‘’Dünya dediğin tenekeli mahalle’’
Tek bir anı, tek bir sahnesi boş olmayan, içine alıp götürüveren bir dizi. Bizi şımartıyorsunuz Bana Artık Hicran De ekibi. Tekrar tekrar ellerinize, emeğinize sağlık. Ayrıca "We have Aslı Enver, they don’t" desek yeridir diye düşünüyorum. Zira üç haftadır her türden izleyiciye, Hicran’a kanka olmak istemekten, âşık olmaya; ona sıkıca sarılıp bütün acılarını geçirmek istemekten, yanaklarını sıka sıka sevmek istemeye kadar her türlü duyguyu yaşattı. Hicran’ı sardık sarmaladık kalbimize koyduk biz. Acısı acımız, bir tebessümü sevinç kaynağımızdır artık.

Murat'ın çok güzel baktığı konusunda mutabıkız değil mi?

Yalıda unuttuğu telefonu sayesinde Hicran’ın iş kazasından haberdar olan ve onun yardımına koşan Murat önce hastaneye götürdü sonra mahallesine bıraktı Hicran’ı. İzin versek evine kadar da kucağında taşıyacaktı da, işte… Hicran mahalleye gitmeden yalıda her zamanki gibi artık otomatiğe bağlamış şekilde değil de özenli özenli hazırlanırken, dışarıda onu bekleyen Murat’ın cep telefonunun sesi ona neden âşık olmaması gerektiğini hatırlatıyordu.

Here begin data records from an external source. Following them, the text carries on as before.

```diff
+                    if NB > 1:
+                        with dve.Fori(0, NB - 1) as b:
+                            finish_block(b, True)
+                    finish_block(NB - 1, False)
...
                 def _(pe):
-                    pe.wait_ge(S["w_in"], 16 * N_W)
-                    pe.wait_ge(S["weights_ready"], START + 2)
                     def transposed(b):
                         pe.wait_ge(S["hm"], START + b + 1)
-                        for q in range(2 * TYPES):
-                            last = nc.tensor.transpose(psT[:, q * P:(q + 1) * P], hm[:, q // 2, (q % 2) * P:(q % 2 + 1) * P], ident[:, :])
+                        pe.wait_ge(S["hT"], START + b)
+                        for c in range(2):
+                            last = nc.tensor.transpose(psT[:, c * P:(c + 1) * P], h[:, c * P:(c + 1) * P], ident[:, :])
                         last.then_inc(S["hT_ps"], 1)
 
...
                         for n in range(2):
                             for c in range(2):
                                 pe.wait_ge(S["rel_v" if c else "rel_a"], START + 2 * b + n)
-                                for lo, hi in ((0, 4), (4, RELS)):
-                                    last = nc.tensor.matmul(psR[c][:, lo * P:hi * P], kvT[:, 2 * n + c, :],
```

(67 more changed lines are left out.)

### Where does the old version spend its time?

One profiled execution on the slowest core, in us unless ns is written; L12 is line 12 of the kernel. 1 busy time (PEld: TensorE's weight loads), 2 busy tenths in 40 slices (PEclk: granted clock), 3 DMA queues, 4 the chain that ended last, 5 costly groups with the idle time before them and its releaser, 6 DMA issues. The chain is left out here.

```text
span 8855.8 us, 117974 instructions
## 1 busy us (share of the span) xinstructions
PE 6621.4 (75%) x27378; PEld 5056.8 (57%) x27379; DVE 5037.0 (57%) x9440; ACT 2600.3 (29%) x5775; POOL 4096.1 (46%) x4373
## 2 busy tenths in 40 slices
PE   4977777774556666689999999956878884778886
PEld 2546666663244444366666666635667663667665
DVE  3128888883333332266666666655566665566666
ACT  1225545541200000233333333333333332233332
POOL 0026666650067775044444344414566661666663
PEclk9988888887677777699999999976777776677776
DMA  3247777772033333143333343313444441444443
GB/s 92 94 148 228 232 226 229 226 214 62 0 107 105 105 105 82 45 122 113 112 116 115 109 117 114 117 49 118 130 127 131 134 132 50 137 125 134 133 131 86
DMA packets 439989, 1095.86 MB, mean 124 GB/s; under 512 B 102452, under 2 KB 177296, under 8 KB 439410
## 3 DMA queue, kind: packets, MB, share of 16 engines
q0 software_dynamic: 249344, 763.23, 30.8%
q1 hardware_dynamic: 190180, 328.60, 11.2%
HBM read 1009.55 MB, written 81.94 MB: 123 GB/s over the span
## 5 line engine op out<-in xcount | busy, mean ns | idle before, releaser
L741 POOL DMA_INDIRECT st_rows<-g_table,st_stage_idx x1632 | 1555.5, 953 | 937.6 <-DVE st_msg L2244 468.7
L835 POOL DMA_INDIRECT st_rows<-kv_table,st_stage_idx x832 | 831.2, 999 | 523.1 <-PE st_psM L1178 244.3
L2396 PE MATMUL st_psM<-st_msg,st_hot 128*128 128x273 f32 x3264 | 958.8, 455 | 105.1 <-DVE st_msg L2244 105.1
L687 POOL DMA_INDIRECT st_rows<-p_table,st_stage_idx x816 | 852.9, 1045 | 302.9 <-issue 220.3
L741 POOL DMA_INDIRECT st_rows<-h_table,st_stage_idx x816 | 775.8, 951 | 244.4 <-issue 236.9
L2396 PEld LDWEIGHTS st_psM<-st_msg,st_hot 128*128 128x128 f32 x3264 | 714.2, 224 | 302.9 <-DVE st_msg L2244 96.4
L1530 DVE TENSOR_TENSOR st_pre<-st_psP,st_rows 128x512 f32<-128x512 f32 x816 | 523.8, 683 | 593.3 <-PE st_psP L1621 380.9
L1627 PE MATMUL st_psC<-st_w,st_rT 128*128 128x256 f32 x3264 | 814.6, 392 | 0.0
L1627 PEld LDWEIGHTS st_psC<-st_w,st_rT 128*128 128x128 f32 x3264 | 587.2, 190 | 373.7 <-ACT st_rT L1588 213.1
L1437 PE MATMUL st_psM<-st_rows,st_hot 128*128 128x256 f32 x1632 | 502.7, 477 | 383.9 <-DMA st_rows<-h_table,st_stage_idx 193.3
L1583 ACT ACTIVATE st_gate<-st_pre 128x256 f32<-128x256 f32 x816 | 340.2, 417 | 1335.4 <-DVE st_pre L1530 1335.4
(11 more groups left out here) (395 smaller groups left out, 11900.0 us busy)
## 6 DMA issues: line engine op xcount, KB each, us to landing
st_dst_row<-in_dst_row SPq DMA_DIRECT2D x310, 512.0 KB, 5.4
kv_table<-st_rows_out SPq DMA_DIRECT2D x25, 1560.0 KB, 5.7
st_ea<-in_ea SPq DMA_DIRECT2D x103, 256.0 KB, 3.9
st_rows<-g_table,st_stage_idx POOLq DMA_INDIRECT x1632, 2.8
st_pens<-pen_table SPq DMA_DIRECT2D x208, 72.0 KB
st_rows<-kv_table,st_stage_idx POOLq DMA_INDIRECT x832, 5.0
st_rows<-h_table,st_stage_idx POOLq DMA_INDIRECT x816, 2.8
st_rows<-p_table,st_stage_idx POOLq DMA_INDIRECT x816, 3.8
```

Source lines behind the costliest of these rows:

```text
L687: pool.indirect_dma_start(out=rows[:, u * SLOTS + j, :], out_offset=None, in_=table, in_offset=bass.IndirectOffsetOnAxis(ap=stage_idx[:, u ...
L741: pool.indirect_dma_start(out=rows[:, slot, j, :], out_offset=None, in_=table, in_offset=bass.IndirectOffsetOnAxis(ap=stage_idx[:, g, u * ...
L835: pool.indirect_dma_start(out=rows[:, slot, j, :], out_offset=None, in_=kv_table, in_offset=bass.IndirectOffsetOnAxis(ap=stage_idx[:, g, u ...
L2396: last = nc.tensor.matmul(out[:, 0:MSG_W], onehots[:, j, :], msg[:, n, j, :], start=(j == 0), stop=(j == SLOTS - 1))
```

O telefon da susmadı ya bölüm boyu, neyse.

Dilber bildiğimiz Dilber. Hicran’a, "Murat’ın kardeşi var mı?" diye sordu ama sen onları boşver Dilbercim, şoför aşkın Tahir’le çok iyisiniz siz. O gözler uzak mesafeden Murat’ın, Hicran’a bir başka baktığını gördü. Arkadaşının saçını örmediğini, yazmasını takmadığını da. Dilber görür. Onun gibi arkadaşı olmalı insanın, neşelen diye bir şarkı patlatıp seni güldürebilecek.

Recai Bey’in karanlık yüzü ortaya çıktı. Balık çiftlikleri çok da yasal yollarla yapılmıyormuş meğersem. "Çiçek, böcek düşkünü bir avuç zibidi" de yeni yapılacak balık çiftliğini protesto ediyordu. Bu tabii ki Recai’nin hoşuna gitmedi. Bu tür durumlarda üslup hep aynı oluyor demek ki, enteresan. Gerekli sahte iznin alınması, denizin kirletilmediği yalanının basına ve kamuoyuna açıklanması görevi Murat’a verildi. Ama Murat artık Lale ve babası tarafından yönetilmeyi sorgusuz kabullenmiş o adam değil. Aradığı huzuru Hicran’da buldu. Öyle bir bakıyor ki Hicran’a, bölümler boyu başka hiçbir şey olmasa sadece birbirlerine baksalar izleriz.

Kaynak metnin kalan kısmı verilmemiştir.